In the cafeteria, Ryan gives Vahue a special tray of food. I wish it were the Schibetta kind of "special," but Ryan thanks him for winning an old bet for him, so no luck there, I guess. We see someone's leg in the foreground, and we realize that Said is lingering over Vahue like someone on a packed subway car who's somehow managed to sniff out that you're getting off at the next station. I like faking getting up when I still have several stops to go. There's nothing like incurring the wrath of your fellow man. That's why recapping is the best job in the world. Said, who to my chagrin has redonned the smirk he was wearing in the first episode, tells Vahue that his fame means nothing, except in the way that he's a role model for children. So "nothing" in the sense of something, there. Well, Vahue should understand that, given what he said about his basketball skills in the joint. Anyway, Vahue curses, and Said smirks his way off-camera. Vahue goes to the counter and asks, "Who do you have to fuck to get high?" Serendipity, thy name is Adebisi.
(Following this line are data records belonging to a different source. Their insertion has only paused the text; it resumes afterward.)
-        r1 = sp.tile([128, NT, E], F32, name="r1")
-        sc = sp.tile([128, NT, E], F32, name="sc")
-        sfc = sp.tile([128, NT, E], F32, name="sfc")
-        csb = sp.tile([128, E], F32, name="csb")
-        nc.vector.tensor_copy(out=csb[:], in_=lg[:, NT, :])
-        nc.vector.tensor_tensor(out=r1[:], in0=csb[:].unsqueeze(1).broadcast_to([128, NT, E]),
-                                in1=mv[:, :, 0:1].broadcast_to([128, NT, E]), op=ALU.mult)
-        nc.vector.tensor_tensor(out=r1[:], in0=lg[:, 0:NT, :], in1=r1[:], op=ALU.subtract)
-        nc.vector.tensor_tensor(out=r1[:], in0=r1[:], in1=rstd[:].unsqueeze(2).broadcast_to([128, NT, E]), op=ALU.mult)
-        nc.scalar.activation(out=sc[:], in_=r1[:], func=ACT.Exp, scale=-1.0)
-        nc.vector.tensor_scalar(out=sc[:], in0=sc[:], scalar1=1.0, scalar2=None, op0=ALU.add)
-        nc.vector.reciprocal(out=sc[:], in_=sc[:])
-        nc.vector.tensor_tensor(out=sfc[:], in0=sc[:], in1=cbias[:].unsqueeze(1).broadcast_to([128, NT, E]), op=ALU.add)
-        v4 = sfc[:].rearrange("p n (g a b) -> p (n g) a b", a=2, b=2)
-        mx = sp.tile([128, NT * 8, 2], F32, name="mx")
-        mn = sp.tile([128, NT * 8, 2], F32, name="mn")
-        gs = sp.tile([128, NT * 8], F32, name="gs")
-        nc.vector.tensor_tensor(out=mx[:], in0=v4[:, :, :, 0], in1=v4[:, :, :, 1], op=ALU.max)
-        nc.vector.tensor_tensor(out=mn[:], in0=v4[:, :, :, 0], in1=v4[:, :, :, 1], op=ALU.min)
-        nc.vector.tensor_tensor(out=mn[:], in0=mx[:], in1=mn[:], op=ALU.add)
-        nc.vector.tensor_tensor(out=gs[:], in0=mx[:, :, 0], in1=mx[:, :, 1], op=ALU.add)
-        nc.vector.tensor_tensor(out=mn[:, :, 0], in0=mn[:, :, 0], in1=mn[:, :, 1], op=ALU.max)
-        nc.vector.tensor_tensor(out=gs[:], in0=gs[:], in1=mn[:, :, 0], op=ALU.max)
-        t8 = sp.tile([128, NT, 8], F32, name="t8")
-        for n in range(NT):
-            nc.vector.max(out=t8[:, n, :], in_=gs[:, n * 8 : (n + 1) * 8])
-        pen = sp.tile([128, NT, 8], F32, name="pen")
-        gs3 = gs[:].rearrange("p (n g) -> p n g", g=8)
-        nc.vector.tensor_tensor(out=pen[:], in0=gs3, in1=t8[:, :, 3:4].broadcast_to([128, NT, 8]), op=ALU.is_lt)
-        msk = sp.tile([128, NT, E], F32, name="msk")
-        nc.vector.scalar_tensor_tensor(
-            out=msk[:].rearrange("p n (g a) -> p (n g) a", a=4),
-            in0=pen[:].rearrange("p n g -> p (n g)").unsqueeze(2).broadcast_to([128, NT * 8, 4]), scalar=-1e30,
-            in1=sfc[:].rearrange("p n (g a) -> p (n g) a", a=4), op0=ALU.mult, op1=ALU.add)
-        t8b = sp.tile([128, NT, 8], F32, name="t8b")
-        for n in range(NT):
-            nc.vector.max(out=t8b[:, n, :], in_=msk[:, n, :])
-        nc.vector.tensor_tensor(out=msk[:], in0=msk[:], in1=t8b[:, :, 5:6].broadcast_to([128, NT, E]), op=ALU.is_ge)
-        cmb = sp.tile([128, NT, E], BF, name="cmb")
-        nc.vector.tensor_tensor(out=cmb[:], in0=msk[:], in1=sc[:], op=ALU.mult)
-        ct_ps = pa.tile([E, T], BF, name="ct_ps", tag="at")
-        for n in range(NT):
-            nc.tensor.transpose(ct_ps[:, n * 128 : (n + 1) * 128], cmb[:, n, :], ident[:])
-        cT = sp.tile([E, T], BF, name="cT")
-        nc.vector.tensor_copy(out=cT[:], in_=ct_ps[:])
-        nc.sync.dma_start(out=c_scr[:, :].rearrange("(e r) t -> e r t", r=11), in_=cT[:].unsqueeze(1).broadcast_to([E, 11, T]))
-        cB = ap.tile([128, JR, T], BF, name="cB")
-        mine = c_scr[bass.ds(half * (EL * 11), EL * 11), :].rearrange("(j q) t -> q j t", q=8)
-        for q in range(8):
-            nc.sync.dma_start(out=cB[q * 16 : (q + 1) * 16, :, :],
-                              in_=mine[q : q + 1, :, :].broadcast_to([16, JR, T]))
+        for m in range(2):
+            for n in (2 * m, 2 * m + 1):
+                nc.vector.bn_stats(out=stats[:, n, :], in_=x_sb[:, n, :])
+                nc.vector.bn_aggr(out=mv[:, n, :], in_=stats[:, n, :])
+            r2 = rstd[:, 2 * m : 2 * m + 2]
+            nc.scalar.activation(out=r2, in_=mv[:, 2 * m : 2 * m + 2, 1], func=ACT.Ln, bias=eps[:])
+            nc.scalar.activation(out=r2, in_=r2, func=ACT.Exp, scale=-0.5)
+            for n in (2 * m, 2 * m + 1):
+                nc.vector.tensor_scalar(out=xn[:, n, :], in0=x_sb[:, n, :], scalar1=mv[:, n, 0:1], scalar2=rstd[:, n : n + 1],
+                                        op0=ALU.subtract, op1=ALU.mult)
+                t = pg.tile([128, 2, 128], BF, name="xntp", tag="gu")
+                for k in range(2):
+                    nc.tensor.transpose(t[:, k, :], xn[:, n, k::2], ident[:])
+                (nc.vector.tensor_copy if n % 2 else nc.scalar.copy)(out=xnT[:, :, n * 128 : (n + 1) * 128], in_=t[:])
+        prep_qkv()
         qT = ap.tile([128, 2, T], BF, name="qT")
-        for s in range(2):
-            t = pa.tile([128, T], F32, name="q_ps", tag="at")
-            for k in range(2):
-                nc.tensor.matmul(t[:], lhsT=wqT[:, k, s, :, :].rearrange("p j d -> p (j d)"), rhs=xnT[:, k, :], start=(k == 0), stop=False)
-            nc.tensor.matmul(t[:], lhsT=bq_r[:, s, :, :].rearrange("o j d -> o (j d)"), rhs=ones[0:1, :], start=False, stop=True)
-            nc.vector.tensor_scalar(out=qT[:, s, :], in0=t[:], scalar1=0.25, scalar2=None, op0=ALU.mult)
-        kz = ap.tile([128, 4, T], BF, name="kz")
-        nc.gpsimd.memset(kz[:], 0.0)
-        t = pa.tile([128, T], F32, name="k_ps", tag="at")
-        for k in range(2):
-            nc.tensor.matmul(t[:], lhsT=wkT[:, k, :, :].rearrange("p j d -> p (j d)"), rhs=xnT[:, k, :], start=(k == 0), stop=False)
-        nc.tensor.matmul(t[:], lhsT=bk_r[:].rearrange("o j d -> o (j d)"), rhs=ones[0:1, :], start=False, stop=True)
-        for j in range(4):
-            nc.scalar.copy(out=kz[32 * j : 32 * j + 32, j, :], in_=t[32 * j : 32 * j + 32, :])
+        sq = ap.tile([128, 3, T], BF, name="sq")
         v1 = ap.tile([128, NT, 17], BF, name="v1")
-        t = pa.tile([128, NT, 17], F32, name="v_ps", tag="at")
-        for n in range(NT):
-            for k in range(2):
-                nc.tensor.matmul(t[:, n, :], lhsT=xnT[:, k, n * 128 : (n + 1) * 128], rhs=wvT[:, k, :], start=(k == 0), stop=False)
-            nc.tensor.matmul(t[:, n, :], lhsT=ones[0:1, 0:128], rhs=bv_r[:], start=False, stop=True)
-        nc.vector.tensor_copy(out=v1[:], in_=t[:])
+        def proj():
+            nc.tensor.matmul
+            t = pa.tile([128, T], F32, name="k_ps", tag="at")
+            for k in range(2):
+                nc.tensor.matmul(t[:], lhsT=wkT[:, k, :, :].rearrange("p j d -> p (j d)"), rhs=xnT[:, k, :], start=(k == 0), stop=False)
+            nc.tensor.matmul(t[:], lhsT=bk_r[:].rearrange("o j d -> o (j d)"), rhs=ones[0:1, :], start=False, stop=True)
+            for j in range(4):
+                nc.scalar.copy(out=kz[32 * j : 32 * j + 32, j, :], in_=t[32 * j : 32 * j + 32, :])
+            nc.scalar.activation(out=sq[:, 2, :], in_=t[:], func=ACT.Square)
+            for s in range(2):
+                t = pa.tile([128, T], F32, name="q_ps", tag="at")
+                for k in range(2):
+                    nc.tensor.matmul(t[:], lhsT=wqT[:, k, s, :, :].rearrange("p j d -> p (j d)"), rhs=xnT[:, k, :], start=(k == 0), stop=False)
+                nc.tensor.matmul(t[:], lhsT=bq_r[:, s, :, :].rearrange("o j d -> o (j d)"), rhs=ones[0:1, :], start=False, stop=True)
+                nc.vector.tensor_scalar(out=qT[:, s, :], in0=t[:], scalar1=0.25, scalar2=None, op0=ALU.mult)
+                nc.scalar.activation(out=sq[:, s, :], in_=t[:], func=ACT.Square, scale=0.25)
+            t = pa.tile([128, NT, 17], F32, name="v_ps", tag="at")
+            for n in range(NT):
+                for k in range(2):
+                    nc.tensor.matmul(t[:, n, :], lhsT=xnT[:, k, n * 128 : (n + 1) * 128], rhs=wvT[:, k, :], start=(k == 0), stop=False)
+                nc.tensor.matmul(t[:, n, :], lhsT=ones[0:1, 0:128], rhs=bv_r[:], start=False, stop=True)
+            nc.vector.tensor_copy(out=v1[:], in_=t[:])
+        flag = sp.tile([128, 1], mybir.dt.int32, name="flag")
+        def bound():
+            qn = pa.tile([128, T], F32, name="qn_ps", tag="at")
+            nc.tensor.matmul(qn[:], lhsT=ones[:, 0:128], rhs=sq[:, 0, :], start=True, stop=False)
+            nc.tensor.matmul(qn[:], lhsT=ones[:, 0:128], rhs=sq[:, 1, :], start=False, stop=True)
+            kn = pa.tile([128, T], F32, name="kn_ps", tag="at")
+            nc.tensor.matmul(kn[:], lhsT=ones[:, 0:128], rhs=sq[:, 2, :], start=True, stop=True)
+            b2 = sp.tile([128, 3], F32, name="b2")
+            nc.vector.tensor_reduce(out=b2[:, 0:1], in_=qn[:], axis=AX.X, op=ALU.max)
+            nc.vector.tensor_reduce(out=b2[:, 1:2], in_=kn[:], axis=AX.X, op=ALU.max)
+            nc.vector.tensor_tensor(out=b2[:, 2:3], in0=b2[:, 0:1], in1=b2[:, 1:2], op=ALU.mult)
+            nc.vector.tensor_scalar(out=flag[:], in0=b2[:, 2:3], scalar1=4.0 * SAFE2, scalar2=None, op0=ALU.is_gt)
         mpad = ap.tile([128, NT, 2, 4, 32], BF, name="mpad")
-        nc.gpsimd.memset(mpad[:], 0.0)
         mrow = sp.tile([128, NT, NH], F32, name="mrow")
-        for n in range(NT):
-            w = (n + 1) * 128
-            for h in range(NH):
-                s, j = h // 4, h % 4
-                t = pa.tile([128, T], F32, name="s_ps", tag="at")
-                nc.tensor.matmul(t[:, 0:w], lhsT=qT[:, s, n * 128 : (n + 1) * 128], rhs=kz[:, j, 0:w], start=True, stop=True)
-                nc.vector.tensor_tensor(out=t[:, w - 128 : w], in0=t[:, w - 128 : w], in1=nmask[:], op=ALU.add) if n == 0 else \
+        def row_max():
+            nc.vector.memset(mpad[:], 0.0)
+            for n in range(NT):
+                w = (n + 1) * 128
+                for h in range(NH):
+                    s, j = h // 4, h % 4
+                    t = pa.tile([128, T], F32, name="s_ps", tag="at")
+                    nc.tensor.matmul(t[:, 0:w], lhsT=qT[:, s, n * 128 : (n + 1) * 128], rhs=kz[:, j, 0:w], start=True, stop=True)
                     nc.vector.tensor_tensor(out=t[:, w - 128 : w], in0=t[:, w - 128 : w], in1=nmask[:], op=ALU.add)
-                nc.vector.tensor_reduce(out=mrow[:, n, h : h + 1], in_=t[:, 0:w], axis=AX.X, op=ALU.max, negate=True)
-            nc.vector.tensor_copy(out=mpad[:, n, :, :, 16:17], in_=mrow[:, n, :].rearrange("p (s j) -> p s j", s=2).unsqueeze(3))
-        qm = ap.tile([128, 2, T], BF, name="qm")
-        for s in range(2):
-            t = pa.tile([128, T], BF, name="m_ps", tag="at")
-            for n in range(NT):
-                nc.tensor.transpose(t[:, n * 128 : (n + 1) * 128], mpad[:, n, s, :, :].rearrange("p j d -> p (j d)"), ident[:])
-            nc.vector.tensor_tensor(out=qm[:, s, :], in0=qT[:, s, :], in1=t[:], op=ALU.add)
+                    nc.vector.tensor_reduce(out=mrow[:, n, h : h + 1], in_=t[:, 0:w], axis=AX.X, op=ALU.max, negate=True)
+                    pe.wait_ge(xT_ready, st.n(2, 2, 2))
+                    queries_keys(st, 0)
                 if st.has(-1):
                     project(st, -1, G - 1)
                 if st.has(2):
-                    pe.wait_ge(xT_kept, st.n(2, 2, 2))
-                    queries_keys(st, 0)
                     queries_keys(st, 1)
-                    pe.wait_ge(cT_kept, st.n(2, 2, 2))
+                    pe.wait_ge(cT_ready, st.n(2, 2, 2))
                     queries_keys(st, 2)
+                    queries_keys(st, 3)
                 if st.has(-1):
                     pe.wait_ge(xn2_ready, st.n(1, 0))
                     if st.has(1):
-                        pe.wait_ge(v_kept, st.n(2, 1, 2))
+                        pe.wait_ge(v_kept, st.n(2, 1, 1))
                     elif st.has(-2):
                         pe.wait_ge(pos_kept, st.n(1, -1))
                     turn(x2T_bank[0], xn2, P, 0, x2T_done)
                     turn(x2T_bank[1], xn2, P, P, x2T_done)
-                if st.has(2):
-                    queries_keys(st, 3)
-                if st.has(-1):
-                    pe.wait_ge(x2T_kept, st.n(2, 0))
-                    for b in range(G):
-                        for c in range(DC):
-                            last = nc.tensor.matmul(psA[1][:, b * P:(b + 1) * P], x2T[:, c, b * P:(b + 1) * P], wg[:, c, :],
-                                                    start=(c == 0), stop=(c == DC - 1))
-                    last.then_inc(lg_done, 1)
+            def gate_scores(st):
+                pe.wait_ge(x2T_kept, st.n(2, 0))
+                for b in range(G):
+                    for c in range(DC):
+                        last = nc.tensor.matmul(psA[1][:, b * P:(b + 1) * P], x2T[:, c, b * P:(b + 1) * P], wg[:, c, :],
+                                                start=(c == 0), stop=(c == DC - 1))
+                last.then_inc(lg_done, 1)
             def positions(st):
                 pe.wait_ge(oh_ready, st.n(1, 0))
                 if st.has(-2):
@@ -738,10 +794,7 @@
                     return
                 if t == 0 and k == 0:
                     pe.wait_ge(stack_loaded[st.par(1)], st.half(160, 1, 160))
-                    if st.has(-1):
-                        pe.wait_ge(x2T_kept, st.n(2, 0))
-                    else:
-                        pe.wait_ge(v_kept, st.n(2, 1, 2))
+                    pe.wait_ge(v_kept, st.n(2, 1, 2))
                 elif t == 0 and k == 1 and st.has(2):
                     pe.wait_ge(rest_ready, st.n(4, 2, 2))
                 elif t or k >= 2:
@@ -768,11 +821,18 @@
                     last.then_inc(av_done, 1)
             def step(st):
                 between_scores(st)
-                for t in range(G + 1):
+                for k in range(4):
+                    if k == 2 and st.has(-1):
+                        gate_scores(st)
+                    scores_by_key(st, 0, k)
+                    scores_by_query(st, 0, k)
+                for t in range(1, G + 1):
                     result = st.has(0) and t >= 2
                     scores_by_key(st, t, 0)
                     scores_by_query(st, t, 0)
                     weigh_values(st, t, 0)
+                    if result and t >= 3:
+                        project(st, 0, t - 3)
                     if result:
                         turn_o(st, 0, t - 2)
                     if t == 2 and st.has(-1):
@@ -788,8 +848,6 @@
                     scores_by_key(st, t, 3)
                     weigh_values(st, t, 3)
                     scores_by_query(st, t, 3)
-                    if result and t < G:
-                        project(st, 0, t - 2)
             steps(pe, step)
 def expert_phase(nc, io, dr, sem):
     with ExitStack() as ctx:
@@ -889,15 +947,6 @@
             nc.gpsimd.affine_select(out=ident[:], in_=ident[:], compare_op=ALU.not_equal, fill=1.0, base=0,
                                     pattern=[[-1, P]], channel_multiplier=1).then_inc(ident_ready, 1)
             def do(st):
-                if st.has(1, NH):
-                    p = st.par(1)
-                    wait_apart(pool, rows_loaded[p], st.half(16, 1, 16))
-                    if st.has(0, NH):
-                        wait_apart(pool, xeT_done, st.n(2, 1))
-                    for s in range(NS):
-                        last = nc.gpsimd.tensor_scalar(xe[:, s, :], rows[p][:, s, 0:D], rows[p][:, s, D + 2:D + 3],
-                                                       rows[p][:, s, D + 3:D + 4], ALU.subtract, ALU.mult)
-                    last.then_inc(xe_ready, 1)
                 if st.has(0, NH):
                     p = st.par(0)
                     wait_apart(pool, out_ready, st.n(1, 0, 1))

Poet. This really brings new meaning to the term "captive audience," don't you think? Thank you! I've got a million of them! No, that's not a threat!
Hill is passing when Vahue calls to him from under the stairs and invites him to a little nose party with Wangler and Adebisi. Hill tells him he's been clean for two years, but under pressure from his idol, he starts sniffing like a pig in a forest filled with truffles. Good role model, there. This leads to a high-color dream sequence, wherein, in the gym, Hill gets out of his wheelchair and starts schooling Vahue one-on-one. Back under the stairs, Adebisi laughs that the drugs were up Wangler's ass, but I went into that in depth (heh) in my last recap, so let's just keep things moving, shall we?